Similar to our findings, D Yang et al. [25] conducted a retrospective study on 200 patients who received TKR and found that the use of a drain after primary TKR had no clinical benefit, even after tranexamic acid had already been administered during the treatment. H Xu et al. [23] also found, in a retrospective cohort study, that the use of a drain was associated with a higher transfusion rate and a longer length of hospital stay (LOS) in patients undergoing routine primary TKR, and he did not recommend the use of a drain post-TKR. Sharma et al. [26] and Bjerke-Kroll et al. [24] reported that the LOS was longer in the drain groups compared to the no-drain groups after TKR.

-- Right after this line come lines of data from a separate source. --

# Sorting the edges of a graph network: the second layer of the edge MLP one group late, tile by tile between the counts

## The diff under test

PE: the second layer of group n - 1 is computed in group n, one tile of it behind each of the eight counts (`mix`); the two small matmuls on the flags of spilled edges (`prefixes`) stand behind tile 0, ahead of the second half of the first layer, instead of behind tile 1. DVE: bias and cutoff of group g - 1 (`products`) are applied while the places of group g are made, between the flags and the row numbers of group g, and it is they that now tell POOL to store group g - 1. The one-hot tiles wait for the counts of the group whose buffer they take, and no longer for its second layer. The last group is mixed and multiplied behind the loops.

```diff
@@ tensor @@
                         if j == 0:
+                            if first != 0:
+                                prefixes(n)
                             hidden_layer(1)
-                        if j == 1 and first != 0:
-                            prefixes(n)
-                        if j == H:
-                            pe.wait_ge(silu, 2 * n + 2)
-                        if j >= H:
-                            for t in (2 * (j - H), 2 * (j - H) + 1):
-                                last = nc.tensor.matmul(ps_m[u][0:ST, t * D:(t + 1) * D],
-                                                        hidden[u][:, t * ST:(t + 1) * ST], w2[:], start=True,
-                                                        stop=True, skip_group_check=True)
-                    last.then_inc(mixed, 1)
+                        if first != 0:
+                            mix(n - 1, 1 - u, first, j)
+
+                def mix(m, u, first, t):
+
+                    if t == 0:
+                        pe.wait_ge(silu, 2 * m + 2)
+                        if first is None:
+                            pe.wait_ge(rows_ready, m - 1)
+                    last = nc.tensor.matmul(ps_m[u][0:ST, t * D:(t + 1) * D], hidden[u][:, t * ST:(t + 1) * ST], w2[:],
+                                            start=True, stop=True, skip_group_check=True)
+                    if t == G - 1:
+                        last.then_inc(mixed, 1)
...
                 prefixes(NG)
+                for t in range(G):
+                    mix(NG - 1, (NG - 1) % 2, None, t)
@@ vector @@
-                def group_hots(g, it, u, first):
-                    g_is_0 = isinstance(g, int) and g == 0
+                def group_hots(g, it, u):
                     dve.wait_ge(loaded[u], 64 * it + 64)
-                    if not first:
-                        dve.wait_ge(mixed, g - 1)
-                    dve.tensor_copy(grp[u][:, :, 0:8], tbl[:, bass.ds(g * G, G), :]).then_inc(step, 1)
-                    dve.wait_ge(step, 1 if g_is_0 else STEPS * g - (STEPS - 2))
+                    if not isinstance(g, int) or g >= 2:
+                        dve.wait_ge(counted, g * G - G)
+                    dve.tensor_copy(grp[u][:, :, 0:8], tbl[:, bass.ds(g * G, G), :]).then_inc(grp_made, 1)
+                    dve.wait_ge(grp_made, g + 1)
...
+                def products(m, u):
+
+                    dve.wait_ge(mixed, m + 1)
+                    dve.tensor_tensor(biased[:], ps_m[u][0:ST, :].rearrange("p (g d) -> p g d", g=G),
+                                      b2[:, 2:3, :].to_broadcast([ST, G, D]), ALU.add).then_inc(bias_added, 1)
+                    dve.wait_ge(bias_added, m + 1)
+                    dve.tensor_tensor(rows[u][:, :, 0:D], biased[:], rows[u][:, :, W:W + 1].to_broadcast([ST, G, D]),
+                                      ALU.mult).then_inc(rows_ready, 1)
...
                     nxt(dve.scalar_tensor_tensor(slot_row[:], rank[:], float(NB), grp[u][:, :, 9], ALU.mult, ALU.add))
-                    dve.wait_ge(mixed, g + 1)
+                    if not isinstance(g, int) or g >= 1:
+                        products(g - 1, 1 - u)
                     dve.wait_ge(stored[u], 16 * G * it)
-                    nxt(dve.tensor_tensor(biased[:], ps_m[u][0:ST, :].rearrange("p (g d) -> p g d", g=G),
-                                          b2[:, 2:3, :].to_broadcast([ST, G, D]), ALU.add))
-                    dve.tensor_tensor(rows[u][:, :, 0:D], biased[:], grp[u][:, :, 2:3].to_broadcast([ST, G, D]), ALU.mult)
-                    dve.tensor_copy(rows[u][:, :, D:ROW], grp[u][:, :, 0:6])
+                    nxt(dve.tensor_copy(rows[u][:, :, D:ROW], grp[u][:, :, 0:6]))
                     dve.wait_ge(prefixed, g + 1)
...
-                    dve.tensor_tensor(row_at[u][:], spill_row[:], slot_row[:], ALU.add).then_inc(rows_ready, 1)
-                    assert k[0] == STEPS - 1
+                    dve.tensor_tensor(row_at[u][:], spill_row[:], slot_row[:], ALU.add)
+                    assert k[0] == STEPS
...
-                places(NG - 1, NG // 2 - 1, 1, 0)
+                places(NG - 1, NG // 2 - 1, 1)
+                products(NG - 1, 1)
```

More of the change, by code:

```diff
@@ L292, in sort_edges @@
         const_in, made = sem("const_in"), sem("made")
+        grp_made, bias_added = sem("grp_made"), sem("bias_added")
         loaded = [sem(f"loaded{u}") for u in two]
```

One of the catastrophic and devastating complications post-TKR is wound complications, especially wound infections, as superficial wound infection can develop into deep wound and joint infection if not treated properly [20]. Willemen et al. [27] conducted a prospective randomized controlled trial that enrolled 41 patients who underwent TKR and showed that bacteria cultures of all drain tips cut off at postoperative 24 h were negative, while five of 21 drain tips indwelling for 48 h after operation developed positive culture results (all bacteria were Staphylococci), indicating that closed suction drain could be the source of retrograde infection and the source of devastating complications in TKR.

Conclusion

This study demonstrated that the use of suction drains in primary TKA was associated with longer hospital stays, increased blood loss, and higher transfusion requirements. Moreover, the use of TXA during surgery was found to be associated with better outcomes, including shorter hospital stays, decreased blood loss, improved haemoglobin and haematocrit levels, and less overall postoperative complications. However, the routine use of TXA in knee arthroplasty remains controversial and this finding should be applied in context due to potential confounders, including various patient’s and surgical factors. Further research may be needed to determine the optimal approach to managing blood loss in TKA.